Once you find the line containing "1. Hunks in order." in the data below, copy it and each following line exactly, up to and including the line containing "3. Row formula", and nothing else.

(Dataset excerpts)
____

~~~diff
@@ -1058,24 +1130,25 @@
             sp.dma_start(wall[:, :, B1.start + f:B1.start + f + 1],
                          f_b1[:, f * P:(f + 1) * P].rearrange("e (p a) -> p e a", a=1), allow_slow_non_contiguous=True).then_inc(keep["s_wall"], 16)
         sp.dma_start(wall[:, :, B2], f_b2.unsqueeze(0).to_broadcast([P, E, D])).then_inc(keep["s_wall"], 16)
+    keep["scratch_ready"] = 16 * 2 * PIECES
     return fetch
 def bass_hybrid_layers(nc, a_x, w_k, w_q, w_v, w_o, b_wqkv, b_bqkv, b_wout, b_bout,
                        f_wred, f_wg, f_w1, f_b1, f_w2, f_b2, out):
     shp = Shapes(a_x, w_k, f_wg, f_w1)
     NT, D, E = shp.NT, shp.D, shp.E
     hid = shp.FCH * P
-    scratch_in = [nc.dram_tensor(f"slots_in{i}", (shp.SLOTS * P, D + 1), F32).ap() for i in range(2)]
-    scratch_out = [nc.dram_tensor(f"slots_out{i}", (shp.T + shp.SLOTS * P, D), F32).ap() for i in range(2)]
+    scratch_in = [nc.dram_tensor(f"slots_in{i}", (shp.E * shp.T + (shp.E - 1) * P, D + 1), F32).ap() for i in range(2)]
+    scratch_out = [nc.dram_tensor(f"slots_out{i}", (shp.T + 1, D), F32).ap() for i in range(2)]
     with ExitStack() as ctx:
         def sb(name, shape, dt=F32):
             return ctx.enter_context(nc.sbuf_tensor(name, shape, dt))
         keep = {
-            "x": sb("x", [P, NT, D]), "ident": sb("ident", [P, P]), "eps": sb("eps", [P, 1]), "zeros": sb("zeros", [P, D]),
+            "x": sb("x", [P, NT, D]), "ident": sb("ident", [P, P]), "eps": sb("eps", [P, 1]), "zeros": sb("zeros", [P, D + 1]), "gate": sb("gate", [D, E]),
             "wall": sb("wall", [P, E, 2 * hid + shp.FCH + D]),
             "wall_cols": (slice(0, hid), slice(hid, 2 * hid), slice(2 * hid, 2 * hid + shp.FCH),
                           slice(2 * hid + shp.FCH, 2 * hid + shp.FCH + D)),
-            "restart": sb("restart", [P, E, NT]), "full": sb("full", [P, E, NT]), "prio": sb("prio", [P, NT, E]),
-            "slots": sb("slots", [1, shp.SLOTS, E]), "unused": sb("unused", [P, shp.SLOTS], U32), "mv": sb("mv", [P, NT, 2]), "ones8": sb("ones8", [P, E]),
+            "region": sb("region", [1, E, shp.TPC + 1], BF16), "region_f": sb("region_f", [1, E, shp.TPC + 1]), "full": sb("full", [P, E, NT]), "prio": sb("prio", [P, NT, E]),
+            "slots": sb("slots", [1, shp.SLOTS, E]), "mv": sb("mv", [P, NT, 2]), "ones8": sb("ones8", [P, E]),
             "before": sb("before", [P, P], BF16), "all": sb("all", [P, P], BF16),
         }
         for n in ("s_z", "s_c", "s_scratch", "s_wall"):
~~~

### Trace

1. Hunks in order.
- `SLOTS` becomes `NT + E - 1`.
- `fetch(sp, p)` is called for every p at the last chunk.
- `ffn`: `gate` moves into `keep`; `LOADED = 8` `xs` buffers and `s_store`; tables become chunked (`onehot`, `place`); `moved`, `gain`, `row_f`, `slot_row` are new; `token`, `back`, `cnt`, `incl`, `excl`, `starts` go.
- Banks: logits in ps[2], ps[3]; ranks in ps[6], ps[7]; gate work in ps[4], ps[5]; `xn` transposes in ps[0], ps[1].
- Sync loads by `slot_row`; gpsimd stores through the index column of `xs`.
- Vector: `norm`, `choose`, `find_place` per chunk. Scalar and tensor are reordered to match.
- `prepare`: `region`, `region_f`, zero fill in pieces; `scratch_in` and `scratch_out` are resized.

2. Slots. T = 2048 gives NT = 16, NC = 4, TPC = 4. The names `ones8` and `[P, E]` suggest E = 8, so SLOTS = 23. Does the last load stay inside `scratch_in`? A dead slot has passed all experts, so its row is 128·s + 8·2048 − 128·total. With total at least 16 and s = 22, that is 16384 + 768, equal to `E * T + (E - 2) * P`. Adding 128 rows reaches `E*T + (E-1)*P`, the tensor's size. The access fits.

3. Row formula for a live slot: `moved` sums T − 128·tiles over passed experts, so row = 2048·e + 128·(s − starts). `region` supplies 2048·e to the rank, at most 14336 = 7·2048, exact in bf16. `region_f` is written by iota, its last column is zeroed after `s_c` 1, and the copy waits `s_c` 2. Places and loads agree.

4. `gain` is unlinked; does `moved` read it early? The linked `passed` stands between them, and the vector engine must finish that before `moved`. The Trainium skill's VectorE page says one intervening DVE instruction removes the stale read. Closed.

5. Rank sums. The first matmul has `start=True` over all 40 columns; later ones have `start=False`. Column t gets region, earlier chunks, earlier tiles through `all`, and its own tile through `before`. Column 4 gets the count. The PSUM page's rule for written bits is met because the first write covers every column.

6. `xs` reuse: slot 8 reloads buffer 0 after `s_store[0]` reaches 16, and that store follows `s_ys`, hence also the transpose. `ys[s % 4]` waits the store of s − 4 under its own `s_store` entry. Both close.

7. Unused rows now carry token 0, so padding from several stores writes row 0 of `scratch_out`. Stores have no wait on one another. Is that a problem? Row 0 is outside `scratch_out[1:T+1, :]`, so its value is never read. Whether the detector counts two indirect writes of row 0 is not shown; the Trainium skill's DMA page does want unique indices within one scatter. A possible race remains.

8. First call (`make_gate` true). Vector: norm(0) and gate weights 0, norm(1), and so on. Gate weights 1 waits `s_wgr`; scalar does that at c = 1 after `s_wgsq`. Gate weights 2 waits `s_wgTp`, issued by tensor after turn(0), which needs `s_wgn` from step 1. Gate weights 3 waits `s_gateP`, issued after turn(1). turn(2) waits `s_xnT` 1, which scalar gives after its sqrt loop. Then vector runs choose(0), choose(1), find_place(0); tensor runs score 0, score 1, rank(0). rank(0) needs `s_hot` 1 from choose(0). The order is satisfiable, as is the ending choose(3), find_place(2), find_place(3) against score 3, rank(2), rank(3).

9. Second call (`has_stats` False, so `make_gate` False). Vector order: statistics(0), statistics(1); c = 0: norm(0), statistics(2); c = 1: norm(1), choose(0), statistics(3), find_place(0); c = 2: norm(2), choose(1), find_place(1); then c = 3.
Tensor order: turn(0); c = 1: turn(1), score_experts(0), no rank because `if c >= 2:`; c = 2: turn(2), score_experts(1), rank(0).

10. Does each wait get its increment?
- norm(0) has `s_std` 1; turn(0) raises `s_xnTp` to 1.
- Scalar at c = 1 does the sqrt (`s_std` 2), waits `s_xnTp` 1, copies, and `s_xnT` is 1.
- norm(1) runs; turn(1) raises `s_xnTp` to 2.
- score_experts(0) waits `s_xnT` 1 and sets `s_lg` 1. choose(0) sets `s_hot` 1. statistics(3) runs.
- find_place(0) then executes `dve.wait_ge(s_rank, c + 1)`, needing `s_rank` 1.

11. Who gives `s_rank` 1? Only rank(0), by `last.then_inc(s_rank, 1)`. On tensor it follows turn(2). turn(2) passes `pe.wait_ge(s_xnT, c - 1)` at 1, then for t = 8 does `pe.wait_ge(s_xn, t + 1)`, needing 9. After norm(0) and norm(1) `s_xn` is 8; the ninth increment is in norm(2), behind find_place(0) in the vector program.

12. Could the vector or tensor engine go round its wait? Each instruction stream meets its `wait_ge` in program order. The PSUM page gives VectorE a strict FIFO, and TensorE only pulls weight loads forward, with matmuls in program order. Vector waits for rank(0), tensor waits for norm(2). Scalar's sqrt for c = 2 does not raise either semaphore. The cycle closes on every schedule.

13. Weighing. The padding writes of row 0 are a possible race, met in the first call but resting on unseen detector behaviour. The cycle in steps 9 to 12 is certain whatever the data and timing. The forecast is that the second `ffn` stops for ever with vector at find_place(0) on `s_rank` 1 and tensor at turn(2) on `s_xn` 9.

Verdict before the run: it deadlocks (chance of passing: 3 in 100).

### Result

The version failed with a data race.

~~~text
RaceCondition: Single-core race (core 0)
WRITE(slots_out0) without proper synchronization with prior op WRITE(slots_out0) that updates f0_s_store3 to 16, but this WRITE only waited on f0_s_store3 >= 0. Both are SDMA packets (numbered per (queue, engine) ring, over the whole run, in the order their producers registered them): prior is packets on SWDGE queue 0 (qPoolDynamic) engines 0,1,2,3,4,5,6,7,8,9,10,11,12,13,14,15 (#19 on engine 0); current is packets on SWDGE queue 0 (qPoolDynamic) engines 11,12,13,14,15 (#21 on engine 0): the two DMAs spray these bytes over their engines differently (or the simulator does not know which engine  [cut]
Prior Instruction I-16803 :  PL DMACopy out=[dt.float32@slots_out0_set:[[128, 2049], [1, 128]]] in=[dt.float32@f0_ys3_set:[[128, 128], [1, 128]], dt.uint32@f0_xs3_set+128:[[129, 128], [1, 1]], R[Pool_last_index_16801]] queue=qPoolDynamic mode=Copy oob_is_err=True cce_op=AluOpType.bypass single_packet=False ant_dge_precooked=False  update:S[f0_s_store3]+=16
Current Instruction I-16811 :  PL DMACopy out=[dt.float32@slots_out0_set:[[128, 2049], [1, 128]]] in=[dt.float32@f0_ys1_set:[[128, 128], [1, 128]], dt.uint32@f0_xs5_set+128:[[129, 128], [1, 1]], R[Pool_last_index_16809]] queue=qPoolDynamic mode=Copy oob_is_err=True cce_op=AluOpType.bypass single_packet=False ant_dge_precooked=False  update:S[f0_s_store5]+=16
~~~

____

RESPONSE TO THE EXERCISE >>
1. Hunks in order.
- `SLOTS` becomes `NT + E - 1`.
- `fetch(sp, p)` is called for every p at the last chunk.
- `ffn`: `gate` moves into `keep`; `LOADED = 8` `xs` buffers and `s_store`; tables become chunked (`onehot`, `place`); `moved`, `gain`, `row_f`, `slot_row` are new; `token`, `back`, `cnt`, `incl`, `excl`, `starts` go.
- Banks: logits in ps[2], ps[3]; ranks in ps[6], ps[7]; gate work in ps[4], ps[5]; `xn` transposes in ps[0], ps[1].
- Sync loads by `slot_row`; gpsimd stores through the index column of `xs`.
- Vector: `norm`, `choose`, `find_place` per chunk. Scalar and tensor are reordered to match.
- `prepare`: `region`, `region_f`, zero fill in pieces; `scratch_in` and `scratch_out` are resized.

2. Slots. T = 2048 gives NT = 16, NC = 4, TPC = 4. The names `ones8` and `[P, E]` suggest E = 8, so SLOTS = 23. Does the last load stay inside `scratch_in`? A dead slot has passed all experts, so its row is 128·s + 8·2048 − 128·total. With total at least 16 and s = 22, that is 16384 + 768, equal to `E * T + (E - 2) * P`. Adding 128 rows reaches `E*T + (E-1)*P`, the tensor's size. The access fits.

3. Row formula for a live slot: `moved` sums T − 128·tiles over passed experts, so row = 2048·e + 128·(s − starts). `region` supplies 2048·e to the rank, at most 14336 = 7·2048, exact in bf16. `region_f` is written by iota, its last column is zeroed after `s_c` 1, and the copy waits `s_c` 2. Places and loads agree.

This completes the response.